Donald Sterling is turning his ownership stake in the Los Angeles Clippers over to his estranged wife, and she is in talks with the NBA to sell the team, a person with knowledge of the negotiations says.
The individual, who wasn't authorised to speak publicly about the deal, said the couple reached the agreement after weeks of discussion.
''Donald Sterling is out, and there will be new owners,'' the individual told the Associated Press.
Neither Shelly Sterling nor her attorney had any comment Friday. They have been in talks with NBA lawyers for the last couple weeks.
''She wants to be able to say, 'I'm selling the team, not the NBA is selling the team,' and have meaningful control over that transaction,'' the individual told the AP.
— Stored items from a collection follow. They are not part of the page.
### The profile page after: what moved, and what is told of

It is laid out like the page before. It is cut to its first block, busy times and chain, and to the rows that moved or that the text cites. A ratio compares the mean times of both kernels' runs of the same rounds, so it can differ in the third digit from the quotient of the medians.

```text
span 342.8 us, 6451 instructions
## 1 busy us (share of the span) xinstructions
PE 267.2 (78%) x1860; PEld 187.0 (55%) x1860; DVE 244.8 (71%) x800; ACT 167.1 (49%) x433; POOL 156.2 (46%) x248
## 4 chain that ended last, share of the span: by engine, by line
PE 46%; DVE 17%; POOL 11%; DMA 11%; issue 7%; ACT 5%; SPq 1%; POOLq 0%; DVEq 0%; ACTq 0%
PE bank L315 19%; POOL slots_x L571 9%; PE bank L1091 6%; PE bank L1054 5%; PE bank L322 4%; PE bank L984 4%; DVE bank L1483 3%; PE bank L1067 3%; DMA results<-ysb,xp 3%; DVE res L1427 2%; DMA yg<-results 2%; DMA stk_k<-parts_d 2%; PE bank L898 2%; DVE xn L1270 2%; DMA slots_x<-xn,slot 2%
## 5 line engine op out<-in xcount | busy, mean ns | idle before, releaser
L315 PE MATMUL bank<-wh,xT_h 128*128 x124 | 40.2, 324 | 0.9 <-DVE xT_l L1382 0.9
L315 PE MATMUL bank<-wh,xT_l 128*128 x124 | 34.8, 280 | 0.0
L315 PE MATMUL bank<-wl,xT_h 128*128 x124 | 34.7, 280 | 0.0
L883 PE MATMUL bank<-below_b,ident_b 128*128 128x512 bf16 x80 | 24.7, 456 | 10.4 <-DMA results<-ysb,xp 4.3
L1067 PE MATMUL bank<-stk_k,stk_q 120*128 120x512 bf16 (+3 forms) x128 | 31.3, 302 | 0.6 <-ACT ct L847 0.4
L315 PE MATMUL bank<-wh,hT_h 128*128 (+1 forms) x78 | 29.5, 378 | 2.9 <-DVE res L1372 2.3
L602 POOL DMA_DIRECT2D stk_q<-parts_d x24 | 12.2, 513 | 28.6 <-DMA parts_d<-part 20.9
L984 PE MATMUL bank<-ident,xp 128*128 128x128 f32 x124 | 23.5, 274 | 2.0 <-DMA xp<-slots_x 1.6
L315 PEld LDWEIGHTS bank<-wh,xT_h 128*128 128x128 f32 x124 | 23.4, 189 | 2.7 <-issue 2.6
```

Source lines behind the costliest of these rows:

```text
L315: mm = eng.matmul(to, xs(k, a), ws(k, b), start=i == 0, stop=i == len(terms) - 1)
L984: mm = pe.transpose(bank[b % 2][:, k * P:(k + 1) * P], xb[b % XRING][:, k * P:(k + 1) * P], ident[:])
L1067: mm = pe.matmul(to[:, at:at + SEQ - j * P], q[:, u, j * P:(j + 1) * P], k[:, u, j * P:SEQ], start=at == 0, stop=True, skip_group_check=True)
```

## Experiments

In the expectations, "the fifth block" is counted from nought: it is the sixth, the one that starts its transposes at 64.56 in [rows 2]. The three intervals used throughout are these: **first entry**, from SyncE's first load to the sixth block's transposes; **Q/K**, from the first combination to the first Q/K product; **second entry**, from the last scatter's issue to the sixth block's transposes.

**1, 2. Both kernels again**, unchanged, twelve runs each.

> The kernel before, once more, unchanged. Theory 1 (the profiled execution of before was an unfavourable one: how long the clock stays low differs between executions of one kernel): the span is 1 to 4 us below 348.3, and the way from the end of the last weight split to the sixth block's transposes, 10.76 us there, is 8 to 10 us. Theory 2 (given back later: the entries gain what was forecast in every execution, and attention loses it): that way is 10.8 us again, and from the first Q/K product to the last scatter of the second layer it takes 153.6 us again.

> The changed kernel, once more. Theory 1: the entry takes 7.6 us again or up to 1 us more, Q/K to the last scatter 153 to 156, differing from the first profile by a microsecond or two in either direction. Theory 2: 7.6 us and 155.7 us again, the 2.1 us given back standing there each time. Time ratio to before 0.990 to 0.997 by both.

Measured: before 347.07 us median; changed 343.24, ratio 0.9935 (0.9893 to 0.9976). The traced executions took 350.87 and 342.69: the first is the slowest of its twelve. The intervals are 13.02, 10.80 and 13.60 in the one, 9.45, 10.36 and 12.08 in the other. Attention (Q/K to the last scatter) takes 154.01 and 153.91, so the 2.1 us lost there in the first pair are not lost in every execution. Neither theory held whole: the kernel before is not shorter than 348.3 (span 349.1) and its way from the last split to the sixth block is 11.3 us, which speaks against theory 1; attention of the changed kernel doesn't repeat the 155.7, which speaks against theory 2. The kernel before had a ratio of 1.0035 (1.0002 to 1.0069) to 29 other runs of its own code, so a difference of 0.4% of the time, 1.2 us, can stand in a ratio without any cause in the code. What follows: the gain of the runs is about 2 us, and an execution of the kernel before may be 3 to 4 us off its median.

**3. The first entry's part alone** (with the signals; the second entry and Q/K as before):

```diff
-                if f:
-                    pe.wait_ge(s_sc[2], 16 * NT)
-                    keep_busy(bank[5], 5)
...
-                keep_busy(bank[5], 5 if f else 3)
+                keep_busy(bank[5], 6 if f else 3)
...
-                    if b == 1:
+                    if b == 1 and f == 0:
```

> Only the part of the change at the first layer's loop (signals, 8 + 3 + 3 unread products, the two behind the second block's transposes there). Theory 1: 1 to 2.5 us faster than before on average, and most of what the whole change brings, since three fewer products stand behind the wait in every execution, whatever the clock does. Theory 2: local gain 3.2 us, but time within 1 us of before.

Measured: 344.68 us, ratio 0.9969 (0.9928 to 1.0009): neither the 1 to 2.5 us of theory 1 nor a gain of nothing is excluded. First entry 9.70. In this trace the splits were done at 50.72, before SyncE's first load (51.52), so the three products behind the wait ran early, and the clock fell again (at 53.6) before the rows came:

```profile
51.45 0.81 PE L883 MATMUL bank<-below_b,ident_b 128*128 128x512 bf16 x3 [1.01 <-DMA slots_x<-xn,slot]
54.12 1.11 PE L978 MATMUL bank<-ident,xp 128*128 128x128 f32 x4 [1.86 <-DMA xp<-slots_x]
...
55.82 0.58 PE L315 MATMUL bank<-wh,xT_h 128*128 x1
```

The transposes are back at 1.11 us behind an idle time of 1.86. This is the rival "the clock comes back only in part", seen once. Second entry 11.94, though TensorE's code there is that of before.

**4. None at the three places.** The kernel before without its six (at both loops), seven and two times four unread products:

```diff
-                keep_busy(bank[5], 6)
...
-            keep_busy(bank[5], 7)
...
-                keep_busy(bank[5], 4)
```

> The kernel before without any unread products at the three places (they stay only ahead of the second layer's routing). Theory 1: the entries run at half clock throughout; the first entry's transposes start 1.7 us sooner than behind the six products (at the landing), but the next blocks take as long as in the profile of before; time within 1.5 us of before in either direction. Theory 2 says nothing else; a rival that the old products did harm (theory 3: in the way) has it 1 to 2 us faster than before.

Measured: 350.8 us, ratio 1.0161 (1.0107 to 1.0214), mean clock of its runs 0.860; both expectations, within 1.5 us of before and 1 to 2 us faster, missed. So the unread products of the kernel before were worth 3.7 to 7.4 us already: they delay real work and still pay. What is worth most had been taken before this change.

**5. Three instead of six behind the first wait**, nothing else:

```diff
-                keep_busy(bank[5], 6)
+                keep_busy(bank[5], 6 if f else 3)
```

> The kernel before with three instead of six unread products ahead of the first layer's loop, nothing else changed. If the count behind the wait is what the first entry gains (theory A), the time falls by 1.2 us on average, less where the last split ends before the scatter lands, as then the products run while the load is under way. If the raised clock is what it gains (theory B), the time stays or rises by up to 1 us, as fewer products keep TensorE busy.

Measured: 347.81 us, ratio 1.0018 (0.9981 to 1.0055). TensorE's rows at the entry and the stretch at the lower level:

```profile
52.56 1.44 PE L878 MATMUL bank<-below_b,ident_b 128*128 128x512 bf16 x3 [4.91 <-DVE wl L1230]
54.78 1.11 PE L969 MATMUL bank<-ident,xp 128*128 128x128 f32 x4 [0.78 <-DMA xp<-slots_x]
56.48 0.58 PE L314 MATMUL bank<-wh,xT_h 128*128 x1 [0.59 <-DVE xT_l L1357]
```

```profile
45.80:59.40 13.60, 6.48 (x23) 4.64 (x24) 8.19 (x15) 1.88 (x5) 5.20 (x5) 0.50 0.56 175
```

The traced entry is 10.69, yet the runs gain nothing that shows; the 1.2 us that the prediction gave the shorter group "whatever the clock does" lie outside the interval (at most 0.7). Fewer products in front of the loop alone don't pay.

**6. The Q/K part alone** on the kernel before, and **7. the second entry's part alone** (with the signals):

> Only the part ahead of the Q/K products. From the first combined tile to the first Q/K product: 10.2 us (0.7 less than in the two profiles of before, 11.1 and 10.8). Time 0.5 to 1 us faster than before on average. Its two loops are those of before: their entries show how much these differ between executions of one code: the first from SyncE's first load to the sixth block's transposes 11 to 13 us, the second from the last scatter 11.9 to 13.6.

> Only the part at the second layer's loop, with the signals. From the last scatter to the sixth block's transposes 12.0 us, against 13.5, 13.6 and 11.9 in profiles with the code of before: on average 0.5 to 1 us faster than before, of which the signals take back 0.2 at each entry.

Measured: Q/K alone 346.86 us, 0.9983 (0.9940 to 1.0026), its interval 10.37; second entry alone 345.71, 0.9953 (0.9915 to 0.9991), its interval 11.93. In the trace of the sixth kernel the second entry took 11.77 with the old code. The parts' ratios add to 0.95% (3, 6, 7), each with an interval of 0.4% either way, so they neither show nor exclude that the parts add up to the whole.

Donald Sterling was banned for life and fined US$2.5 million (NZ$2.9m) by NBA Commissioner Adam Silver after the release of a recording last month in which Sterling made racist remarks involving blacks, which comprise the majority of players in the league.
Sterling told female friend V. Stiviano not to bring blacks to Clippers games during a recorded conversation. Sterling specifically mentioned Magic Johnson, and then criticized the NBA Hall of Famer again as a poor role model during a TV interview.
Earlier this week, the NBA charged Sterling with damaging the league and its teams with his comments, and said he had engaged in other conduct that had impaired its relationship with fans and merchandising partners.
Sterling had until next Tuesday to respond to the charge. He had the right to appear at a New York hearing on June 3 in front of the other owners and make a presentation before the league's board of governors votes on terminating his ownership. He was entitled to a lawyer at the hearing, but strict courtroom rules of evidence would not apply.
It would take three-quarters of the owners to terminate Sterling's ownership, and the league said also that of Shelly Sterling.
''She has no plans to sue the NBA,'' the individual told the AP.
''She's trying to make nice.''
Minnesota Timberwolves owner Glen Taylor, the board chairman, would preside over the June 3 hearing. If three-fourths of the other 29 owners vote to sustain the charge, Sterling would be forced to sell the team he has owned since 1981. Silver has said he was confident he had the 23 votes that were necessary.
If Sterling did not respond to the charge within five business days, or did not appear at the hearing, it would be deemed an admission of the ''total validity of the charges as presented,'' according to the NBA constitution.
Donald Sterling's attorney had asked for a three-month delay, which the league rejected.
Article 14a of the NBA's constitution, which dealt with the consequences of termination of ownership, allowed the interest of a terminated owner to be placed under the management and control of the commissioner.
He would then have the power to exercise all of the rights that belonged to that owner, including the right to transfer all or any portion of that interest at such prices and terms that the commissioner deemed ''reasonable and appropriate''.
Ultimately, any sale of the team would have to be approved by the league's owners.
Shelly Sterling initially had said she would fight to keep her 50 per cent share of the team even if her husband was forced to sell, but the league has made it clear that all ownership interests in the Clippers would be terminated if the other owners voted to sever his control at the June hearing.
NBA spokesman Mike Bass said in a statement that the league was continuing to follow the process for terminating the Clippers' ownership.
One owner, speaking to the AP on condition of anonymity because he was not authorised to discuss the sale, said the league would have to be certain the buyer had no connection to the Sterling family.
Miami Heat star LeBron James was one of the first and strongest voices to speak out after the recording of Donald Sterling's comments was posted online last month.
''We don't want this to linger around our sport,'' James said.